For 53 years and more than 2,650 weekly episodes straight, WLUC produced an hour-long show called Suomi Kutsuu (Finland Calling), the only Finnish language program in the United States. The show debuted on March 27, 1962, initially created to boost tourism to Nordic countries, and featured Finnish culture, music, and discussions with wide-ranging guests including taxi drivers, out-of-town visitors to the area, and several presidents of Finland.

The host of every episode was Carl Pellonpaa, a former figure on Finnish radio who wore a signature powder blue sport coat. Camera operators had to learn a few words of Finnish just to be able to follow the show.

"In November I did a swan dive onto my garage floor and fractured my knee cap and sprained my right wrist and battered my face up a little bit like in a boxing match ... the kids piled me into the back seat and I laid there and they took me to the studio and I did the show."
 – Carl Pellonpaa, 2015

Pellonpaa never missed an episode despite having open-heart surgery, two hip replacements, and cancer throughout his tenure. In the 1960s, he once hosted the show via telephone because he had mumps. Over the decades, Pellonpaa switched from a live broadcast to pre-taping the program on Wednesdays, and he began to incorporate more English translations. In the show's early years, about 25% of the Marquette area had Norwegian ancestry.

Pellonpaa became a beloved figure among Yoopers. In the Marquette area, his Nielsen ratings beat Fox News Sunday and NBC's Meet the Press. When 84-year-old Pellonpaa announced his retirement, with the Suomi Kutsuu series finale on March 29, 2015, The Wall Street Journal wrote that Pellonpaa's career "far outpaces David Letterman, Johnny Carson and Saturday Night Live.
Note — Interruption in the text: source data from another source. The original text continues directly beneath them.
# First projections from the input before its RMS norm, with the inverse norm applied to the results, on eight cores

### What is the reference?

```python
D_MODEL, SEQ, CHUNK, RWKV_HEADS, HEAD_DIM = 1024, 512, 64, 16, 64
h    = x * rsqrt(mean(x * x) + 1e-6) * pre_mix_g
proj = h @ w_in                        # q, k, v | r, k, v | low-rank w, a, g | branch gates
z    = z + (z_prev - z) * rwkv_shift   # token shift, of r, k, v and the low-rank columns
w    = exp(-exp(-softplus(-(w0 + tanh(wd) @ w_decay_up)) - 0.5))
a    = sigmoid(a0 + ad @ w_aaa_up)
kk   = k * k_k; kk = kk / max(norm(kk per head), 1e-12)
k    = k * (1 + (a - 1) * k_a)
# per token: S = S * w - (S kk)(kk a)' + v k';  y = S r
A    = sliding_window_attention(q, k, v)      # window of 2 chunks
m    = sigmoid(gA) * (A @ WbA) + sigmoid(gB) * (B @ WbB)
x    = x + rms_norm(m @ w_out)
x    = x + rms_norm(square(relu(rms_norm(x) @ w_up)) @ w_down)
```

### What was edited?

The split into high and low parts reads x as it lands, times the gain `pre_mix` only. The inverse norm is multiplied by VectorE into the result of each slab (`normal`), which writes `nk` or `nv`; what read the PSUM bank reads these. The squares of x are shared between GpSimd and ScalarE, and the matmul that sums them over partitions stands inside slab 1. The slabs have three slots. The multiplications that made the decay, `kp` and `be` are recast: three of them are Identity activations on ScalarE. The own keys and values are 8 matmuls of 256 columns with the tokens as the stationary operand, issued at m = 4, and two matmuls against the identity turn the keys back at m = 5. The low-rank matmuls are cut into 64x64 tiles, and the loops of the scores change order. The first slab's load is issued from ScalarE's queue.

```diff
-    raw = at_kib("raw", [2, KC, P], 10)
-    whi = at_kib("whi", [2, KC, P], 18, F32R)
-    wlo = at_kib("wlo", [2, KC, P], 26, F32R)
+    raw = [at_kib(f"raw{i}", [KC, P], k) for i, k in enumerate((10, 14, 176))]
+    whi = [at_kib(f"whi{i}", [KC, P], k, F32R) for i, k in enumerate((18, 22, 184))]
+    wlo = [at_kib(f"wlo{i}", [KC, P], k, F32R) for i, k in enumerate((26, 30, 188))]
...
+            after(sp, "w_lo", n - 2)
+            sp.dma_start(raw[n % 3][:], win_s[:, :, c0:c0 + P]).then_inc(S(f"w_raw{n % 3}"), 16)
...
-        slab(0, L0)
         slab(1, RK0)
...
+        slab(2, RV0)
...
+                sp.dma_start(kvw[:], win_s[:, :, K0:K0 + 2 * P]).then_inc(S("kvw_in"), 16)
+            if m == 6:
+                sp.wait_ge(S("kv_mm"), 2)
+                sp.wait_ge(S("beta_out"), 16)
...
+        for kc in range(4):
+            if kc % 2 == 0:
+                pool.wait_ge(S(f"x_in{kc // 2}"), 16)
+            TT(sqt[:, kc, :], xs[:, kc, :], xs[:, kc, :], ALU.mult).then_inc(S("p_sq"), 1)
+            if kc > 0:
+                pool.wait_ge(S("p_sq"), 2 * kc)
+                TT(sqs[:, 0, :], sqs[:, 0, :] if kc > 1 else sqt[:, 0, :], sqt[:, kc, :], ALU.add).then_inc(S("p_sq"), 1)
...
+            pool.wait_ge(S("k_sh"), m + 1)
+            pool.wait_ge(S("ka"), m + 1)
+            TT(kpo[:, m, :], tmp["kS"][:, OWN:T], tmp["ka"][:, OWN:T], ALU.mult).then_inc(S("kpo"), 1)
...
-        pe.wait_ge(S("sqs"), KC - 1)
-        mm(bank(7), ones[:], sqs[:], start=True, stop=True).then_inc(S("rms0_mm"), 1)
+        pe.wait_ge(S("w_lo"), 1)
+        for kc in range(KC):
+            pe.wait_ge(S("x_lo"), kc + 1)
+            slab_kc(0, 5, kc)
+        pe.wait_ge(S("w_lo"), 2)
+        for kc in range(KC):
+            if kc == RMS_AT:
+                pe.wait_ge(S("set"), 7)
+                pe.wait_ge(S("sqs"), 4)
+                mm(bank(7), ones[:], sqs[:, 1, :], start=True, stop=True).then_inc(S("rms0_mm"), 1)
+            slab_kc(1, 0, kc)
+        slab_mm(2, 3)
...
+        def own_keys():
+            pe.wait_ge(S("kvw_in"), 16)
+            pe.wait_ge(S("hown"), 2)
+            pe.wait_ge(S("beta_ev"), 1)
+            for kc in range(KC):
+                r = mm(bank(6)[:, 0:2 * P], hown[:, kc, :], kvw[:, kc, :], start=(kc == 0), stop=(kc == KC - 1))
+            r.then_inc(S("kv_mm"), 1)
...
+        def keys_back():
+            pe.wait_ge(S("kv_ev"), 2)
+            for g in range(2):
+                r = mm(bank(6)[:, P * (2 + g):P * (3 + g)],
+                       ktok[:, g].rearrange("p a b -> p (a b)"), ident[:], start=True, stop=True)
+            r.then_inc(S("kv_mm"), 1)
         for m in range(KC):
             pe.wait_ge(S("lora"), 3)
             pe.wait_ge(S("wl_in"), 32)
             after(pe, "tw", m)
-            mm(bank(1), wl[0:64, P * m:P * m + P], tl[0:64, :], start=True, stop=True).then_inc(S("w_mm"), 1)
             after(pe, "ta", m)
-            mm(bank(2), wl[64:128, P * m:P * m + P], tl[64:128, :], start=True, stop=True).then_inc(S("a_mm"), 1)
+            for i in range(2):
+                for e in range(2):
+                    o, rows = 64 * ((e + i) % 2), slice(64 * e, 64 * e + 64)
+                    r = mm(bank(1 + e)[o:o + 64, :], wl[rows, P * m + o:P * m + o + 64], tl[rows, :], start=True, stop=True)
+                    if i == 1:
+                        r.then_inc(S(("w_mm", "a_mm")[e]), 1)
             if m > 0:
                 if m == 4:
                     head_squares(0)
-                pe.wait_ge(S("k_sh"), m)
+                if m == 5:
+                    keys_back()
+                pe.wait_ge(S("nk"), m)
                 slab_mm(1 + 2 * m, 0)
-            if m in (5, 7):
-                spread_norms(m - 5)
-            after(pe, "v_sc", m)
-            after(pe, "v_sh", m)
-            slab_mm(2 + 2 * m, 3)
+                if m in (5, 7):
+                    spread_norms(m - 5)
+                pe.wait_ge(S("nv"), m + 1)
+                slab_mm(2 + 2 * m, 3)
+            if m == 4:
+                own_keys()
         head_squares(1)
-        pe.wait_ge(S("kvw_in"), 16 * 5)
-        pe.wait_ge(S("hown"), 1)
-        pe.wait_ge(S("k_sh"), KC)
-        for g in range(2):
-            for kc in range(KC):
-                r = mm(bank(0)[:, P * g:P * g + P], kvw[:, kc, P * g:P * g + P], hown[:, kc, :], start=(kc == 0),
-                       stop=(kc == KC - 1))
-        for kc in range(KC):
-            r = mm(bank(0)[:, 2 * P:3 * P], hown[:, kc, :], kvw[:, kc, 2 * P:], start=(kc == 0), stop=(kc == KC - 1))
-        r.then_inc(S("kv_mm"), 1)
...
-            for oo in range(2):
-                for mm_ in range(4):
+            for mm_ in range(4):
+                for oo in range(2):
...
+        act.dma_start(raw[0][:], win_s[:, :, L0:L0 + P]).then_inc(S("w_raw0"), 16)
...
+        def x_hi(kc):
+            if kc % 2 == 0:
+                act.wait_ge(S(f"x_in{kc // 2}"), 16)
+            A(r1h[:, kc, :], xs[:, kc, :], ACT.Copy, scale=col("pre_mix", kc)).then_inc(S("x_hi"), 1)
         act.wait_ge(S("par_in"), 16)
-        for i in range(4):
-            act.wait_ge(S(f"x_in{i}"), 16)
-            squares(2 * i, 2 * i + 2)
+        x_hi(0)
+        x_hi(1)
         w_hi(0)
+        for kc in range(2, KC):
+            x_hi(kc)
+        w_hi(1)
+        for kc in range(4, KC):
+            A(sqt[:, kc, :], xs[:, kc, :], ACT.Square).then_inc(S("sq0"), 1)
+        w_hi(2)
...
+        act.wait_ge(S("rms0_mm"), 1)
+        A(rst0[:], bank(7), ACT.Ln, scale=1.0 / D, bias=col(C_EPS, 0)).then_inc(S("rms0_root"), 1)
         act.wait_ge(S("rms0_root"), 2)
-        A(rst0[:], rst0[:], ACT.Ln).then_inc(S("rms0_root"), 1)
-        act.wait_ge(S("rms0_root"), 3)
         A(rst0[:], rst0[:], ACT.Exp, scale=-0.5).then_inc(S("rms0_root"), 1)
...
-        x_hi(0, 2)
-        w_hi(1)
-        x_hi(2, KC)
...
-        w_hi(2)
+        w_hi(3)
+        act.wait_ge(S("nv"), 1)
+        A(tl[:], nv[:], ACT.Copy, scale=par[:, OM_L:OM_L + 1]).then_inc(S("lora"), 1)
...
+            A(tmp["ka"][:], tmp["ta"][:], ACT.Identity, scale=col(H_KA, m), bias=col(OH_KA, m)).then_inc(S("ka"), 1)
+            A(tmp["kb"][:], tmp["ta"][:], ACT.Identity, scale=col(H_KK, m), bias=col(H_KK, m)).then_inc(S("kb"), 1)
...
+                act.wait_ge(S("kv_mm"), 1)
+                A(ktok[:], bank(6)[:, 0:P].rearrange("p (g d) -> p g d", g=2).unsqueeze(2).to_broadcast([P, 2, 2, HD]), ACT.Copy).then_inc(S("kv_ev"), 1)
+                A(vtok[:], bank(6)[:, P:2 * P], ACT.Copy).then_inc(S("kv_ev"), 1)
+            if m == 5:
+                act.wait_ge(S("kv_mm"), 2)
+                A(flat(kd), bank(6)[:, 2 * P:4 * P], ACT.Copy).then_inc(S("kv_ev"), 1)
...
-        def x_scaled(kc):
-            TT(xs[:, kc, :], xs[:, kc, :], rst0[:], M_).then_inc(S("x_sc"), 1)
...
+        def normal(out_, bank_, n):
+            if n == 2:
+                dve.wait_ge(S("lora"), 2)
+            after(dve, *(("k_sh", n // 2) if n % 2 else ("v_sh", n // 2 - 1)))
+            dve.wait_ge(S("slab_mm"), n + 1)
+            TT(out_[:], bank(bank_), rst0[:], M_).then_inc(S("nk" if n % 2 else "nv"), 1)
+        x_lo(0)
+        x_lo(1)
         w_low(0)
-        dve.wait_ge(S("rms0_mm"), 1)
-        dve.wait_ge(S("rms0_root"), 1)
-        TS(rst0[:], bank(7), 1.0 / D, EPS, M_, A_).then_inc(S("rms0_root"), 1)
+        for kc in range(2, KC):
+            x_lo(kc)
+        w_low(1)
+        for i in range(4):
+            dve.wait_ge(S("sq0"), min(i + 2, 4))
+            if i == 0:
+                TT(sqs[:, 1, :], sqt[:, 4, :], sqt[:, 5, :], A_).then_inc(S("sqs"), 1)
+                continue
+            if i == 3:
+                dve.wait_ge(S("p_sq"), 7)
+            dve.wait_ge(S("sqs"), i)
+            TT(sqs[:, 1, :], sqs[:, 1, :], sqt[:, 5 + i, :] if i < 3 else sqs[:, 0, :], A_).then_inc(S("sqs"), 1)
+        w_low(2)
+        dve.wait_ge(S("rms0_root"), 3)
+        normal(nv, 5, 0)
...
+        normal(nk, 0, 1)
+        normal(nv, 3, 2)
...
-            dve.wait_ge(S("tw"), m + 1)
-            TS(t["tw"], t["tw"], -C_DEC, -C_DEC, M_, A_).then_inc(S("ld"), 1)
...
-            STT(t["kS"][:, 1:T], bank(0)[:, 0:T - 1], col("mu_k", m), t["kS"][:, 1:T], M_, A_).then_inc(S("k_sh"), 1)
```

Some might say he is Finnished."

Pellonpaa hosted 22 tours to Finland and dozens of dances to Finnish music. In 1988, he was awarded the Order of the White Rose from then President Mauno Koivisto for hosting the program and for inspiring tourism to Finland. Carl Pellonpaa died on September 1, 2018.

===Previous logo===

Previous logo.

WLUC used the same multicolored "6" logo for many years from as early as the early 1990s until September 2008. From about 1989 until 1992, a similar metallic-looking "6" was used with a rainbow slash underneath. The rainbow, while used with on-air promos and the news open, was never used on mic flags during this time. From the time WLUC went on the air in 1956, network logos were always separate from the channel logo. That changed in 1992 when the ABC ball was lodged inside the "6".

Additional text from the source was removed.